Plano estratégico da IE University: bolsas, contratações e missão social
Em Madrid, a IE University anunciou uma expansão expressiva de investimentos em educação e pesquisa: neste curso, as bolsas de estudo serão dobradas para 50 milhões de euros, e a instituição planeja contratar mais de 200 docentes e pesquisadores em tempo integral nos próximos anos. A iniciativa busca ampliar o acesso, fortalecer a pesquisa e avançar rumo a um modelo de admissão que seja menos dependente da capacidade financeira, aproximando-se de padrões praticados por instituições norte-americanas como Harvard.

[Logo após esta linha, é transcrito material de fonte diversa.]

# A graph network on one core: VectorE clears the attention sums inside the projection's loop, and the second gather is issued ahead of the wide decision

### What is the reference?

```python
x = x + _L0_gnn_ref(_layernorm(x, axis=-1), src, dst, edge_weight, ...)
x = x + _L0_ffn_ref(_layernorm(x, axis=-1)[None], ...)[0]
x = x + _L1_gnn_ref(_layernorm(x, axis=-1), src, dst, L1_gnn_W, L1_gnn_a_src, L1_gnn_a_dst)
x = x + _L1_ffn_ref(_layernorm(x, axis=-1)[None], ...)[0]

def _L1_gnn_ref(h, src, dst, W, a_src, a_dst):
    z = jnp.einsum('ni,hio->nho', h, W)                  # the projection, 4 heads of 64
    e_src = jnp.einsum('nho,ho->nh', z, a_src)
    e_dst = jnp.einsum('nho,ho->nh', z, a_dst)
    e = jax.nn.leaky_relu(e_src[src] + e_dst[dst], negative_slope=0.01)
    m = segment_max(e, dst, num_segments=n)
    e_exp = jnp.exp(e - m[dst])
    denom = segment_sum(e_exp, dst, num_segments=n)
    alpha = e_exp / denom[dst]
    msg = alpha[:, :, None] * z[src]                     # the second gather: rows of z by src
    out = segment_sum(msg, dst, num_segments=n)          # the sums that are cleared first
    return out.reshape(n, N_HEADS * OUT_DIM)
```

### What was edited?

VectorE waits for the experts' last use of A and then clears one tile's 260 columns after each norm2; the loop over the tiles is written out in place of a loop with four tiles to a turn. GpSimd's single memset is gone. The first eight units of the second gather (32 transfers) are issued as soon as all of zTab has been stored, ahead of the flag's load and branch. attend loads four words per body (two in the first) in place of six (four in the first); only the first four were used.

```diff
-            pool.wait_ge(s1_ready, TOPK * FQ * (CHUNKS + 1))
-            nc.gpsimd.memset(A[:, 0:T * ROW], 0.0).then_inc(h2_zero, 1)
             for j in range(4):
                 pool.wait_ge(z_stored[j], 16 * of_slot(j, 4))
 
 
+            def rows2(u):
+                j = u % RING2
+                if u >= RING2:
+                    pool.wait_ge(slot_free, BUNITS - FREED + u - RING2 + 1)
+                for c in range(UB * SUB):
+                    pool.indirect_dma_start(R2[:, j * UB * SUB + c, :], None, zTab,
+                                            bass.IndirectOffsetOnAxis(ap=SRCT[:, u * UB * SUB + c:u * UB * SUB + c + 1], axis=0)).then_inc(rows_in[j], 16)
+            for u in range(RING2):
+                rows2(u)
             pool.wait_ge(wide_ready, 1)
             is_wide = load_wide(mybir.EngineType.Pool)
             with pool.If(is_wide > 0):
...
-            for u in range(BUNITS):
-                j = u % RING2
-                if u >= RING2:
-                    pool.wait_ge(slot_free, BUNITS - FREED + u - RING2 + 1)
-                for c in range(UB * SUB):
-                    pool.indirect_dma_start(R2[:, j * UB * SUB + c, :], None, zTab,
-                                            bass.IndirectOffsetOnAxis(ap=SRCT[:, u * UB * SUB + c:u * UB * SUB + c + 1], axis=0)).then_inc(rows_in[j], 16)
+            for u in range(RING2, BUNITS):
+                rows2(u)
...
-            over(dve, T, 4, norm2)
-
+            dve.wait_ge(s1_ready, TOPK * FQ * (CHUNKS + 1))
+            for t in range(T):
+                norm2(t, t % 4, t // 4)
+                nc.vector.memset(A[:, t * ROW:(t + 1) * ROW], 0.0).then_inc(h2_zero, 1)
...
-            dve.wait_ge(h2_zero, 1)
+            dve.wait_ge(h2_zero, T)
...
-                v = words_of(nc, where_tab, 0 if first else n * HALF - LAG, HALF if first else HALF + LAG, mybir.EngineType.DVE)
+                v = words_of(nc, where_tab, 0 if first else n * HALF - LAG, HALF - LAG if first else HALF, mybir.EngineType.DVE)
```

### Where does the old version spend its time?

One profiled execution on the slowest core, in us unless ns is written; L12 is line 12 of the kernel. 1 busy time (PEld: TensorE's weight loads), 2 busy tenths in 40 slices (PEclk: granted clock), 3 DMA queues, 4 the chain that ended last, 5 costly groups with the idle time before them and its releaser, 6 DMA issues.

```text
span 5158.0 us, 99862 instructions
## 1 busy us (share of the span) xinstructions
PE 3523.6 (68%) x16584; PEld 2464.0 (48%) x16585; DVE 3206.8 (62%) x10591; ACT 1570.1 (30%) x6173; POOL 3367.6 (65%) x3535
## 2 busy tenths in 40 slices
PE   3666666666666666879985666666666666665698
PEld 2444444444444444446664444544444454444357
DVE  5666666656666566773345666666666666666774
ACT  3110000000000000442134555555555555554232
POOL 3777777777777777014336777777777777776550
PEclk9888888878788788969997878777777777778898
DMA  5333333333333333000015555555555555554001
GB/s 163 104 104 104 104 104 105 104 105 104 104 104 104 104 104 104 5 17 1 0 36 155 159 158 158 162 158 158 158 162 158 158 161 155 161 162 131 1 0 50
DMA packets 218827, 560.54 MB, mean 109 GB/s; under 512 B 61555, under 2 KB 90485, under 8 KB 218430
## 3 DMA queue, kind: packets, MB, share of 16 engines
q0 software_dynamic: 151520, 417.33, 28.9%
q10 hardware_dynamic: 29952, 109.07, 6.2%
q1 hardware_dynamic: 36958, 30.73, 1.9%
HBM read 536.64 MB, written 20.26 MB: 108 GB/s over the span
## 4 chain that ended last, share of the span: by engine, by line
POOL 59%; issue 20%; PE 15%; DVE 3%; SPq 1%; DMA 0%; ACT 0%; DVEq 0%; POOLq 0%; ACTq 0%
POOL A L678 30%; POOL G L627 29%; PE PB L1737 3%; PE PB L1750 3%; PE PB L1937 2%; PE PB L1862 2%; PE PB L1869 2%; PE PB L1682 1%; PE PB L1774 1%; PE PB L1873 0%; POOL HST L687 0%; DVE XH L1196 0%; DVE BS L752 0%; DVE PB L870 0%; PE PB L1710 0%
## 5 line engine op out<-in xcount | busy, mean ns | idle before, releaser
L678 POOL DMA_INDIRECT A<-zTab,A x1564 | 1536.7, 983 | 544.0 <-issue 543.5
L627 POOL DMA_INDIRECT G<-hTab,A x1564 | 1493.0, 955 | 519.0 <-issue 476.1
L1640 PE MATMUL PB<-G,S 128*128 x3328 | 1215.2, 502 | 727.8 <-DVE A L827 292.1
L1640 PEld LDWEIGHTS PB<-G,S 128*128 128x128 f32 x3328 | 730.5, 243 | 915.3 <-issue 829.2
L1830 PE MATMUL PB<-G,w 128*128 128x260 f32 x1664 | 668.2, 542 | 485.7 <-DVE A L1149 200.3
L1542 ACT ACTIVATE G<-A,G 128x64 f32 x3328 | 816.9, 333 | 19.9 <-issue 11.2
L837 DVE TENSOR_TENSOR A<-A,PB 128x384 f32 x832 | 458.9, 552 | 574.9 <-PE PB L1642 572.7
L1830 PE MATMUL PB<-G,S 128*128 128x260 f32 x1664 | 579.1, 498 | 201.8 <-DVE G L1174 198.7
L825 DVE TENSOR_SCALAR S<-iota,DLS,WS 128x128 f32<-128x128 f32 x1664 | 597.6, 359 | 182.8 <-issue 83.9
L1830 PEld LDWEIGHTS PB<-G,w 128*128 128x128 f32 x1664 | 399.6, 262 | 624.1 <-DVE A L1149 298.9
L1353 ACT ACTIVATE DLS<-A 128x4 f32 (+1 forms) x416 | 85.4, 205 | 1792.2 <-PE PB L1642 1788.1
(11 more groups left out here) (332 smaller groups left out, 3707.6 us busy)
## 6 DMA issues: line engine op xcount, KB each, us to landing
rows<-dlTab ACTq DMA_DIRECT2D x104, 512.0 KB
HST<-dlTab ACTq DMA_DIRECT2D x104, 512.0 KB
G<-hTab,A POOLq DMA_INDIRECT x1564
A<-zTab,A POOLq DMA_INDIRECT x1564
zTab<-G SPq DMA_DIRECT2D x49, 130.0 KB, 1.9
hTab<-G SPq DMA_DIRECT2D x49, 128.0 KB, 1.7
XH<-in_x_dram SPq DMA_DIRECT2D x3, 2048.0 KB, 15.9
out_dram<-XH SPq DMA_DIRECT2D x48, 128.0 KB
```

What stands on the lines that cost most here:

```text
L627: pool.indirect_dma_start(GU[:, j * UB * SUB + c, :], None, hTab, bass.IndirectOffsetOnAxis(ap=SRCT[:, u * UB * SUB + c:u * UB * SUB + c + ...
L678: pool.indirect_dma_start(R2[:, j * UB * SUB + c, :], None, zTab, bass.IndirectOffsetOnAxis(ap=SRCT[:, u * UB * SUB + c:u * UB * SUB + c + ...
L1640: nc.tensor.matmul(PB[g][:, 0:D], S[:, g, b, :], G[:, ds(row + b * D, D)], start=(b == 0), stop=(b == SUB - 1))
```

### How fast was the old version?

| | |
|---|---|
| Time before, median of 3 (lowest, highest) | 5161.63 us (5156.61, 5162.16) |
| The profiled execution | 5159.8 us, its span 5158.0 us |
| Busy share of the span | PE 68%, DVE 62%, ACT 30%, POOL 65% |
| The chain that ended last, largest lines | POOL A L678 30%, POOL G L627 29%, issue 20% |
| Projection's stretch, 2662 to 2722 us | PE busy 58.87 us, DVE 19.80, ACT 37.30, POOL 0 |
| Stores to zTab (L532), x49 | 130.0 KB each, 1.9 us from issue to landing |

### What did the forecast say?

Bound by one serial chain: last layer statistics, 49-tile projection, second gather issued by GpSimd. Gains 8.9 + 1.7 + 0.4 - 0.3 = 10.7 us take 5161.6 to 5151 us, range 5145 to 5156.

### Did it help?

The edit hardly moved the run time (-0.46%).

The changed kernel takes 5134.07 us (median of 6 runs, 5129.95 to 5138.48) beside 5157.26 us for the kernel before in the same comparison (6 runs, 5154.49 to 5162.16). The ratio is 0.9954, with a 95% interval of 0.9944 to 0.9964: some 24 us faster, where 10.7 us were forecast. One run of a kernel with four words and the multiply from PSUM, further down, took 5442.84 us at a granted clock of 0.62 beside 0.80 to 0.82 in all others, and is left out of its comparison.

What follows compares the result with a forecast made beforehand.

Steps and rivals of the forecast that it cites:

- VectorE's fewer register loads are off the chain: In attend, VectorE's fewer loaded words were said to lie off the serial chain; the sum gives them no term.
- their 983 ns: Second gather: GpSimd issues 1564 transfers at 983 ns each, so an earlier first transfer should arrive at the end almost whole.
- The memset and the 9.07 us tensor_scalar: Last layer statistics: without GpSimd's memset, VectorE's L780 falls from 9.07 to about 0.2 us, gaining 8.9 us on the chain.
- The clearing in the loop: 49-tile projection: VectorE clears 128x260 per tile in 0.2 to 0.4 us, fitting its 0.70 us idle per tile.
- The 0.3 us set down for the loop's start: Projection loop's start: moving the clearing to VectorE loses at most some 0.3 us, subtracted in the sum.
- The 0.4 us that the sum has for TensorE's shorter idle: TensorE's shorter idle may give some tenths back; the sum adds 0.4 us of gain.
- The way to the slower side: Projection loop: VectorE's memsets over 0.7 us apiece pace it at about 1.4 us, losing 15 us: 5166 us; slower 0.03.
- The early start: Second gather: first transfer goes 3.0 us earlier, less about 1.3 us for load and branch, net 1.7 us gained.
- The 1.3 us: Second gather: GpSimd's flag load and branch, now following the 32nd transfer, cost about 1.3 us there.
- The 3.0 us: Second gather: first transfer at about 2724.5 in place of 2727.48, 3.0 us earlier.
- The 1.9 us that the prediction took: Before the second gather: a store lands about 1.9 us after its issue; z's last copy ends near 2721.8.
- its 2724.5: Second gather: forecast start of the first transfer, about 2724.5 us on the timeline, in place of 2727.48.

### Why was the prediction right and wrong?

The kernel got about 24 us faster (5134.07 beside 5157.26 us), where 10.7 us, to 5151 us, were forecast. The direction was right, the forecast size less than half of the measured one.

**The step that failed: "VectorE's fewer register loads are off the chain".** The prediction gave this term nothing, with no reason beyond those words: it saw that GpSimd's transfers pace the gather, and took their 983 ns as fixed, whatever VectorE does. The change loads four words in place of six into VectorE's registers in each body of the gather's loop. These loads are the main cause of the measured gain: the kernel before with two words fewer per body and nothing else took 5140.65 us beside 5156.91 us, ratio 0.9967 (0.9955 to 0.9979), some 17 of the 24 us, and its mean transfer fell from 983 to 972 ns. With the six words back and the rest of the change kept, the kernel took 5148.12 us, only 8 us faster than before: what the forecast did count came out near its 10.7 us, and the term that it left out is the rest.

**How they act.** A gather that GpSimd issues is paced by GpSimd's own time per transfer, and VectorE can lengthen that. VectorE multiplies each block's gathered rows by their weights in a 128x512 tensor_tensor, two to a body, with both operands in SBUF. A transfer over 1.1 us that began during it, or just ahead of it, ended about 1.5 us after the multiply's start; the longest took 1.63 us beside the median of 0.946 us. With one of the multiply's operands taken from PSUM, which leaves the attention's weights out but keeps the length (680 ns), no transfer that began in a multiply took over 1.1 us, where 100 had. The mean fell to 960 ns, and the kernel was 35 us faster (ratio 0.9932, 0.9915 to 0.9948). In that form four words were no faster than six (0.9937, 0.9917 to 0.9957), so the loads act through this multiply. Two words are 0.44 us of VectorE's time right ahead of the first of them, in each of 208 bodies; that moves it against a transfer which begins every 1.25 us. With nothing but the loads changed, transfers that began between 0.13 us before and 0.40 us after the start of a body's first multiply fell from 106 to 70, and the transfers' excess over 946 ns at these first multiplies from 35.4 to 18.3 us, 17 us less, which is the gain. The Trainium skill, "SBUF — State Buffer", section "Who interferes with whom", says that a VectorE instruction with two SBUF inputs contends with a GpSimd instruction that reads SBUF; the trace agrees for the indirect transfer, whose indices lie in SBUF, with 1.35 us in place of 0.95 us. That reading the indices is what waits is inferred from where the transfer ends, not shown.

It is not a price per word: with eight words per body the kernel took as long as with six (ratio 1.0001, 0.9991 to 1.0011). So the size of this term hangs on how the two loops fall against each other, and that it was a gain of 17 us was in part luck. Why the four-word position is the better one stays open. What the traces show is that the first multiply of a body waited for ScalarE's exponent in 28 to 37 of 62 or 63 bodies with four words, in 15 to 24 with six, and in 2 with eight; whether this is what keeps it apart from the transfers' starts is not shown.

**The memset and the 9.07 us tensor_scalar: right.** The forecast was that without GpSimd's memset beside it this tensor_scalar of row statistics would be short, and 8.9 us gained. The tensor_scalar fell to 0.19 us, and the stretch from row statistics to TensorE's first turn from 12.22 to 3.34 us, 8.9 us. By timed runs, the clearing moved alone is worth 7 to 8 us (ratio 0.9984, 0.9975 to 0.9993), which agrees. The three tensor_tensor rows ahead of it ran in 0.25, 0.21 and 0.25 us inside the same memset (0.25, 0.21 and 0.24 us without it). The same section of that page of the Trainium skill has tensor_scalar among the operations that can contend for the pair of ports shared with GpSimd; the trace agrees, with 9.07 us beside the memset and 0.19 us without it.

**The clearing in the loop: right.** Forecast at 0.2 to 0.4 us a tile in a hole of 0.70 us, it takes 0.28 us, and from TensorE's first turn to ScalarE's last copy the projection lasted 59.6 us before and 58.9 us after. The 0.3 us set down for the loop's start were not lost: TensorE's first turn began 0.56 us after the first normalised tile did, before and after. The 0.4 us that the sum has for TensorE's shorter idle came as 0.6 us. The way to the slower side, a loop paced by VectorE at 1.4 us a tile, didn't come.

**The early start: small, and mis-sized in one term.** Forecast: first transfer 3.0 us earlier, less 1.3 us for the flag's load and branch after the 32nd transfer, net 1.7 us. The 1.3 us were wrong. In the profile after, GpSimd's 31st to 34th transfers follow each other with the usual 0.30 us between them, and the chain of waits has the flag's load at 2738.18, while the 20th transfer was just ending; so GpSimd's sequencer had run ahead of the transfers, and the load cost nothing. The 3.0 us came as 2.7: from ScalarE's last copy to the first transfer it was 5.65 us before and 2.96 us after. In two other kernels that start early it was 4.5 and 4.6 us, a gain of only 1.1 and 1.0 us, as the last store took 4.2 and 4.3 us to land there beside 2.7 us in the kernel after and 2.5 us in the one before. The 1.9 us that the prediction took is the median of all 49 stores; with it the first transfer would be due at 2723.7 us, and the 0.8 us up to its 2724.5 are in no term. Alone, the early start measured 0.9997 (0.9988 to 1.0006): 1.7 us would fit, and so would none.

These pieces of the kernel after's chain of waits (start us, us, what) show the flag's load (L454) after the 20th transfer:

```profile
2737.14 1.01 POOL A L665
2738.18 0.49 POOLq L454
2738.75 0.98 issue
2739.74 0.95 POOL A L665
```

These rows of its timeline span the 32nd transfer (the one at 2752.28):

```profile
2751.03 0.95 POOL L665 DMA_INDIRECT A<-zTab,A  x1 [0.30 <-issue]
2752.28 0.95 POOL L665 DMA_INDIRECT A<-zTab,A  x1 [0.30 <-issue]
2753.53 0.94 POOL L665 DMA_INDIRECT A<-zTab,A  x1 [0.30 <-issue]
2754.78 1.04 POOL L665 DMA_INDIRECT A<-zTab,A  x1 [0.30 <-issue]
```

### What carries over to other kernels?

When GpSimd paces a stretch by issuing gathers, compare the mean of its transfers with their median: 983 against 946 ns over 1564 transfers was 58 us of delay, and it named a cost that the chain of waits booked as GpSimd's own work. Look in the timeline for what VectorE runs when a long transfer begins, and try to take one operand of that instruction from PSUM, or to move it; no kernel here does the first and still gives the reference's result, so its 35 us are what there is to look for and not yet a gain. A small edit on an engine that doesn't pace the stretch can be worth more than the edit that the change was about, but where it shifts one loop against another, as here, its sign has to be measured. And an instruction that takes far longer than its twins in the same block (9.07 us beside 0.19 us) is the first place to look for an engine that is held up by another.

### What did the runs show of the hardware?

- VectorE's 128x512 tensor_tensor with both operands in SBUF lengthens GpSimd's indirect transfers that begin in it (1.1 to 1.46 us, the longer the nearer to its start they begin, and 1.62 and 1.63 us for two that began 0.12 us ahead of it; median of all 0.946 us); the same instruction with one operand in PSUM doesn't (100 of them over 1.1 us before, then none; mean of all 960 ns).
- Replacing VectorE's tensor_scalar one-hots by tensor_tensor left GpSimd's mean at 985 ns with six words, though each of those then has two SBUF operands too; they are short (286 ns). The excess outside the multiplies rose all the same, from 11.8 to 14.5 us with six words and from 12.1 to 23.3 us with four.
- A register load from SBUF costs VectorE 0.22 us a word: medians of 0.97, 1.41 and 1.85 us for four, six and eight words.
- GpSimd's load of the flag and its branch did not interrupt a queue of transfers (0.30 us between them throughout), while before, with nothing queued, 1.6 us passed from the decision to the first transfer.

Manuel Muñiz, natural de León e aos 42 anos, é o reitor internacional da IE University. Formou-se em Direito pela Universidade Complutense, doutorou-se em Relações Internacionais em Oxford e tem mestrado em administração pública pela Kennedy School da Harvard University. A IE, que atua entre Segovia e Madrid, pretende consolidar uma visão de universidade que premia mérito e inclusão, sustentando um plano de crescimento que acompanhará a evolução da instituição desde a sua fundação, em 2008.
O governo espanhol indicou que endureceria as condições para ser reconhecida como universidade, e a prática maioria das instituições privadas de prestígio preferiu não se manifestar. Muñiz, no entanto, afirma que a IE responde com fatos: dobrar as bolsas para 50 milhões de euros e planejar a contratação de mais de 200 docentes e pesquisadores em tempo integral, alinhando-se às exigências de qualidade contidas no decreto que regula os campus. A estratégia acompanha uma aposta por menos foco no custo imediato e maior compromisso com a educação e a pesquisa.
Pergunta: Por que duplicaram o orçamento para bolsas?
Muñiz: “É uma obrigação das instituições privadas prover bolsas para talentos que às vezes não podem arcar com o custo. Esperamos chegar a um modelo de admissão sem considerar a necessidade financeira, como nas universidades parceiras norte-americanas. A IE, ainda jovem, fundada em 2008, está dando passos nessa direção.”
Muñiz: “A principal vantagem não é apenas a atratividade financeira. A missão é melhorar o mundo por meio da educação. Se a instituição não mobiliza recursos para assistência financeira nesse montante, isso levanta questões sobre a função da universidade privada como aliada da educação.”
Muñiz: “Também estamos avaliando perfis de forma autônoma, mesmo sem que tenham solicitado a bolsa. Há casos em que os alunos recebem a surpresa de que a bolsa foi concedida. Trabalhamos com grandes fundos de bolsas e pedimos aos nossos parceiros que nos ajudem na difusão, alcançando redes locais e escolas para ampliar o alcance.”